> **WORK REQUEST**:
Where in the records does the word "ctxT" occur? Copy each line in which it does.
*** Opening of DATA EXTRACT ***
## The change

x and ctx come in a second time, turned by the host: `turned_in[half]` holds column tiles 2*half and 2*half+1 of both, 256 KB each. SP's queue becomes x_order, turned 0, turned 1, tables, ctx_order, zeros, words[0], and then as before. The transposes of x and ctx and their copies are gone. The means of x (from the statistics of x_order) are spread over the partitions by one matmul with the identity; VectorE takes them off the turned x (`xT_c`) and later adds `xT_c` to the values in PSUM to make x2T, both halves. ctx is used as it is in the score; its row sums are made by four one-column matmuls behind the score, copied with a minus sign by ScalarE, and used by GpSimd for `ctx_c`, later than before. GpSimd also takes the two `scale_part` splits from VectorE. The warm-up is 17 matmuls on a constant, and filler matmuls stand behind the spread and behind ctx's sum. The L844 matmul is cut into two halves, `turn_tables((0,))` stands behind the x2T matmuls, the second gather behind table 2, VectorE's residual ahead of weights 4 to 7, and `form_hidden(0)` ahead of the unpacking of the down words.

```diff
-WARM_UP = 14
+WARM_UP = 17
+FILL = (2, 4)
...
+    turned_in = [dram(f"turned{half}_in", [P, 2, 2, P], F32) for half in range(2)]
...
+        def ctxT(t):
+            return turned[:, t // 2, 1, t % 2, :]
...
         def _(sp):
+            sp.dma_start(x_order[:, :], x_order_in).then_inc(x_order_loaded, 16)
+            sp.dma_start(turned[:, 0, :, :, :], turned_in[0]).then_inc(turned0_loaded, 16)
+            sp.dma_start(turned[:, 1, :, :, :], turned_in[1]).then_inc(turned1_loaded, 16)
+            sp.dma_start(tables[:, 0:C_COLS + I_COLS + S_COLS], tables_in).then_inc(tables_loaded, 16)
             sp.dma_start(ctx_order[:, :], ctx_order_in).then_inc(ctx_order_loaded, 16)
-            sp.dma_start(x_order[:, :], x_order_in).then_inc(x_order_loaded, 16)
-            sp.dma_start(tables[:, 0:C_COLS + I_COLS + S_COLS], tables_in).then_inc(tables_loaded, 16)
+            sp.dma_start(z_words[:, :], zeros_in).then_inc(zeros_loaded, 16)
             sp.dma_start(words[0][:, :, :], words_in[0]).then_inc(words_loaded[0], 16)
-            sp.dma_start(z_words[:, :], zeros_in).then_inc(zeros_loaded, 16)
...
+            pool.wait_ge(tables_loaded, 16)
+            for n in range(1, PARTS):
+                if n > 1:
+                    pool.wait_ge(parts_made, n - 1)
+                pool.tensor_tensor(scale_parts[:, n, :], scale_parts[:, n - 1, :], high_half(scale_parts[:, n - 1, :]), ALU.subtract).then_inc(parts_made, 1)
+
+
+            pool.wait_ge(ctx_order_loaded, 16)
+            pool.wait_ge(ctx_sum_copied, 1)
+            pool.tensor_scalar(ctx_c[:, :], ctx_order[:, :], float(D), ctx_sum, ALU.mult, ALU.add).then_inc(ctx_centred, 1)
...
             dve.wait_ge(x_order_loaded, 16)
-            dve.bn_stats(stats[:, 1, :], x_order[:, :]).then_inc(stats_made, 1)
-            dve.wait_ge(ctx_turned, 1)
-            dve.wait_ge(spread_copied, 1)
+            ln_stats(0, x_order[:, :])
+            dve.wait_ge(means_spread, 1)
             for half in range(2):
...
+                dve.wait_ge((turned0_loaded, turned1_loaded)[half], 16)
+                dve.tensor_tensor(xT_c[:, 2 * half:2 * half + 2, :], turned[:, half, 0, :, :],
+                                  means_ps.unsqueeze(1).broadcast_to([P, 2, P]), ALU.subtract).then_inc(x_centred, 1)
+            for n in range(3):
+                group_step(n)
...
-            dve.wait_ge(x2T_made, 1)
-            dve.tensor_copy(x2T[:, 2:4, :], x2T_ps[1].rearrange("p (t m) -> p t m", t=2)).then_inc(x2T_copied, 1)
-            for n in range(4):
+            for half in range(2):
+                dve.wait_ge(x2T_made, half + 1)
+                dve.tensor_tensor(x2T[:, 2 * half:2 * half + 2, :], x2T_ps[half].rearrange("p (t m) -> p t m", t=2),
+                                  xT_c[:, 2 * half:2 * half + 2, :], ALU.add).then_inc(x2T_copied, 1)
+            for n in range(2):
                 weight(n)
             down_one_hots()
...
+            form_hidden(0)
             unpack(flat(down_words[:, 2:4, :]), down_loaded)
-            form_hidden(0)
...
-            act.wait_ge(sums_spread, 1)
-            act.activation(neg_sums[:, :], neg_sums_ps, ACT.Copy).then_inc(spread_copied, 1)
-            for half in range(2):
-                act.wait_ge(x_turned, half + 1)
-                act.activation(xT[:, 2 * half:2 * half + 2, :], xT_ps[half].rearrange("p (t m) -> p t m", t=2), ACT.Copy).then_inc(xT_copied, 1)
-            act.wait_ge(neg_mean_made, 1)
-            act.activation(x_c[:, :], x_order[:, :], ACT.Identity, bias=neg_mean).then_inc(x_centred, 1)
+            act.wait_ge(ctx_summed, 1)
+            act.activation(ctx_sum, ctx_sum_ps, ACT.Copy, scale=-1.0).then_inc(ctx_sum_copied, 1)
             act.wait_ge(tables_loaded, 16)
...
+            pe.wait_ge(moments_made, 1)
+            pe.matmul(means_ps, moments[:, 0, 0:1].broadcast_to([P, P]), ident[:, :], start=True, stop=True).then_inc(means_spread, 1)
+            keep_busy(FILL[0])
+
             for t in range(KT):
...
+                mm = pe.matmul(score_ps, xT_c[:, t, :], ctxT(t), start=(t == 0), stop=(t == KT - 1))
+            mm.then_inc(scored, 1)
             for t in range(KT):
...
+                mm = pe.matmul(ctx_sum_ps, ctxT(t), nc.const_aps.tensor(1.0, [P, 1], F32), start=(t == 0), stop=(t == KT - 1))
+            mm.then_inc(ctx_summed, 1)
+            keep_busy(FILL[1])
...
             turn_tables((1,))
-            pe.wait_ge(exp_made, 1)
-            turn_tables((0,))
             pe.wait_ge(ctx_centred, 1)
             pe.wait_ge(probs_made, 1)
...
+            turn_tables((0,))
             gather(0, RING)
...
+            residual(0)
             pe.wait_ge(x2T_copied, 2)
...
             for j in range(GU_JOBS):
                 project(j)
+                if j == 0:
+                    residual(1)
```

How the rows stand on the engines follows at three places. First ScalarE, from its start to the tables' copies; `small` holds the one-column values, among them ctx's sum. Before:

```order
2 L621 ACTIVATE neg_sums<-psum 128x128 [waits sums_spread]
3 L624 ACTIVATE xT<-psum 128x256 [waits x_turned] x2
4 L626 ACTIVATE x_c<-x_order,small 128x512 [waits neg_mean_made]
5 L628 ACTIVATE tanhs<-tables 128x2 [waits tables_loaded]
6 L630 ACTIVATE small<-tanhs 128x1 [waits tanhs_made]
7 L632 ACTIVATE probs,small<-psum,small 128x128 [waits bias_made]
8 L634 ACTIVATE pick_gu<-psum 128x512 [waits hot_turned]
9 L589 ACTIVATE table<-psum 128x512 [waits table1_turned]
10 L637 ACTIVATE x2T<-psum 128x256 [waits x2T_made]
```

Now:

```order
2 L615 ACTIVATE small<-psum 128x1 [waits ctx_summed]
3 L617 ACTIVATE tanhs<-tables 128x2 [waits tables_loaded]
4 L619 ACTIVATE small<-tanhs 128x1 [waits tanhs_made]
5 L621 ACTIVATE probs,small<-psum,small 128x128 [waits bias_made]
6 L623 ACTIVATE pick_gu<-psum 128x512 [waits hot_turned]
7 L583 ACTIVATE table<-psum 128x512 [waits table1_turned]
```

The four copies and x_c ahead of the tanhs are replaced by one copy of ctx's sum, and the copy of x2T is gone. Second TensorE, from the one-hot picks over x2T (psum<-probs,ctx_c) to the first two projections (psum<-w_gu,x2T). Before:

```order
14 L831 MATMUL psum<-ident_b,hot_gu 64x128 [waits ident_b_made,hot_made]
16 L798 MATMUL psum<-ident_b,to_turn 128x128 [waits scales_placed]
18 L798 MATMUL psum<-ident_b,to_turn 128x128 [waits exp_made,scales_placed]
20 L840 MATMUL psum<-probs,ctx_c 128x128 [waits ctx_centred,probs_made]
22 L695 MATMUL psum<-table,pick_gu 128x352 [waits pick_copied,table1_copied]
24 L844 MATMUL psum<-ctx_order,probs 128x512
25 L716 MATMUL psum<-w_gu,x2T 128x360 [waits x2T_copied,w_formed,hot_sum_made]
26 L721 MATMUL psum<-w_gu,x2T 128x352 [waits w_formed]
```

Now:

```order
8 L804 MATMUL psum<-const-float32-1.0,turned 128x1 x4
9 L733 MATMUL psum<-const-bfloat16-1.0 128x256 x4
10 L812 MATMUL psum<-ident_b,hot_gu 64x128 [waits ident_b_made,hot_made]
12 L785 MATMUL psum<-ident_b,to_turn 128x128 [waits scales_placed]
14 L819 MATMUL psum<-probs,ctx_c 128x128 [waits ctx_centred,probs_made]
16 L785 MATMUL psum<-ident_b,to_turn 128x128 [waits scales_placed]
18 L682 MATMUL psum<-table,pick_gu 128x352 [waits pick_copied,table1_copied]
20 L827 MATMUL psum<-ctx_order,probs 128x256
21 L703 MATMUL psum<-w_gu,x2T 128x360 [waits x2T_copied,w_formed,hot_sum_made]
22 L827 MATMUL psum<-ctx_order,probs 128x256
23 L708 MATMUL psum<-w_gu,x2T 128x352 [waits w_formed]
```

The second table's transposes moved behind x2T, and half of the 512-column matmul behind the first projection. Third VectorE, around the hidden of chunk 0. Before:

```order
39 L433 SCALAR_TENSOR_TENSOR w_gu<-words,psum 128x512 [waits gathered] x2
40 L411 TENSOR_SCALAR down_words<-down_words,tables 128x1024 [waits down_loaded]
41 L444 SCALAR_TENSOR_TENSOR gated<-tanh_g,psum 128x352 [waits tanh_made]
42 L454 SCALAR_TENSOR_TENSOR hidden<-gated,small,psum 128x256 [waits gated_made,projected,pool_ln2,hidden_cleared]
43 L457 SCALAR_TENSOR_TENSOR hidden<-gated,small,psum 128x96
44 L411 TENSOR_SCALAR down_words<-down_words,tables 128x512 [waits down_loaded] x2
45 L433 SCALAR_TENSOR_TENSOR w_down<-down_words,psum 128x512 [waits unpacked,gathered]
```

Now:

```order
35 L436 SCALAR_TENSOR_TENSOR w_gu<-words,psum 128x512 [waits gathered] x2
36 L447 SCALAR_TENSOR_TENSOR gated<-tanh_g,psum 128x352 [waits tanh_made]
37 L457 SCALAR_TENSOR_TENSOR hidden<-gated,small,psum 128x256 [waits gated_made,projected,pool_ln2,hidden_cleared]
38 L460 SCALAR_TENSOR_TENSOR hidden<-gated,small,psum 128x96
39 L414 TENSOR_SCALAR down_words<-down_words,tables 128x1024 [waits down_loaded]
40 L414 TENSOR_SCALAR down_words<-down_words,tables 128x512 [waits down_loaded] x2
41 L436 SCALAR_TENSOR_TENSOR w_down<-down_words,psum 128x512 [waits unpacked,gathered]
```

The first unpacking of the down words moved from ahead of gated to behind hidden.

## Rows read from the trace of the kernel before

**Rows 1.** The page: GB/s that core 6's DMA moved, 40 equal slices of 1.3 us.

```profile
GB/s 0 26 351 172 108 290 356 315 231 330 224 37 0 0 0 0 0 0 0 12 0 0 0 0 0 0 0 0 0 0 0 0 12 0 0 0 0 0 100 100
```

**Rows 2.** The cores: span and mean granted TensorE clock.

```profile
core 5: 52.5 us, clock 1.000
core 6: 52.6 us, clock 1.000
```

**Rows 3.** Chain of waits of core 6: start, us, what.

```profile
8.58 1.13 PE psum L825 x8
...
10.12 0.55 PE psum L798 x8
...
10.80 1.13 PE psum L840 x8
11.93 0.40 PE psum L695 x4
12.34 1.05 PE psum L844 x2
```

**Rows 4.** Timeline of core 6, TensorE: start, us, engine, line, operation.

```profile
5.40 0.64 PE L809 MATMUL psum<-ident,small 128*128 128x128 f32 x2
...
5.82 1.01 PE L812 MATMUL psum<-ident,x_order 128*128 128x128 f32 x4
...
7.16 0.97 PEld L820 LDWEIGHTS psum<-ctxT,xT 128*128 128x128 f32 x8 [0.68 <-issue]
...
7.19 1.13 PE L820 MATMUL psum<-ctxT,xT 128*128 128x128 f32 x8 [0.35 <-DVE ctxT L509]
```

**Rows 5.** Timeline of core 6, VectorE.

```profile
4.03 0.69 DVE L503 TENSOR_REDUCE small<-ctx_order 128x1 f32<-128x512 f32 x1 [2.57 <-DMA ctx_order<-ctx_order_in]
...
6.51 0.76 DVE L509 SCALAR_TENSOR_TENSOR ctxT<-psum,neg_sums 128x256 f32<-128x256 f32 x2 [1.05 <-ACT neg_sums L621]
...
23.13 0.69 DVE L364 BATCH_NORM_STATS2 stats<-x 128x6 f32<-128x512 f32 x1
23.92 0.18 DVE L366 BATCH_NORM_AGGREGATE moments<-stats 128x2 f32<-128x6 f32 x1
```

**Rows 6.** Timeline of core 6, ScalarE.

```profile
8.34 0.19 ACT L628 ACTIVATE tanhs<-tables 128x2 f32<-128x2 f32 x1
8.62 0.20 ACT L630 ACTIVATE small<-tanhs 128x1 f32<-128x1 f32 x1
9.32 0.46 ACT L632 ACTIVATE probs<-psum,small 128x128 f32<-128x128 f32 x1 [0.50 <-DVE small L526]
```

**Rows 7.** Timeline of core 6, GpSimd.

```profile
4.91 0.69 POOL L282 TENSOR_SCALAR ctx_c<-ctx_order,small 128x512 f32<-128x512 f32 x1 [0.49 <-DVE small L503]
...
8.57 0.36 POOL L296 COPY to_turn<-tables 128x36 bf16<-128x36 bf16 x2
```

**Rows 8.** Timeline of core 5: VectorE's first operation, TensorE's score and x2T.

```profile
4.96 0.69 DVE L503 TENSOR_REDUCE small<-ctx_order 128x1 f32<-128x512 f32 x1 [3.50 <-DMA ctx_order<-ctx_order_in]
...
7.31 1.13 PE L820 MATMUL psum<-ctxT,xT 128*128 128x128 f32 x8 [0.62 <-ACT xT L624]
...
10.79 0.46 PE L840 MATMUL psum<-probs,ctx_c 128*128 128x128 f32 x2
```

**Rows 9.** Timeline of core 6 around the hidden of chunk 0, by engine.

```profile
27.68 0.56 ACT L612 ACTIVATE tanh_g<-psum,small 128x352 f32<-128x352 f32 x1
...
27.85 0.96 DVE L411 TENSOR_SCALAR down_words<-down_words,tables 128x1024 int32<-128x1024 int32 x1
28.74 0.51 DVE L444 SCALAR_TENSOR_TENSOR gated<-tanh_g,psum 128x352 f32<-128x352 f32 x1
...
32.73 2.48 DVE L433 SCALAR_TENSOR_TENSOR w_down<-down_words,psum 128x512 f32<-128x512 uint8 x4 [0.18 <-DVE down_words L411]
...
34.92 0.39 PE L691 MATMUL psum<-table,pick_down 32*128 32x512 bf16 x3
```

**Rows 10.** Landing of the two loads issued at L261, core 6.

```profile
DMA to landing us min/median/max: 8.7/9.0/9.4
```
*** Close of DATA EXTRACT ***
> **RESULT OF THIS EXERCISE**:
+        def ctxT(t):
+                mm = pe.matmul(score_ps, xT_c[:, t, :], ctxT(t), start=(t == 0), stop=(t == KT - 1))
+                mm = pe.matmul(ctx_sum_ps, ctxT(t), nc.const_aps.tensor(1.0, [P, 1], F32), start=(t == 0), stop=(t == KT - 1))
7.16 0.97 PEld L820 LDWEIGHTS psum<-ctxT,xT 128*128 128x128 f32 x8 [0.68 <-issue]
7.19 1.13 PE L820 MATMUL psum<-ctxT,xT 128*128 128x128 f32 x8 [0.35 <-DVE ctxT L509]
6.51 0.76 DVE L509 SCALAR_TENSOR_TENSOR ctxT<-psum,neg_sums 128x256 f32<-128x256 f32 x2 [1.05 <-ACT neg_sums L621]
7.31 1.13 PE L820 MATMUL psum<-ctxT,xT 128*128 128x128 f32 x8 [0.62 <-ACT xT L624]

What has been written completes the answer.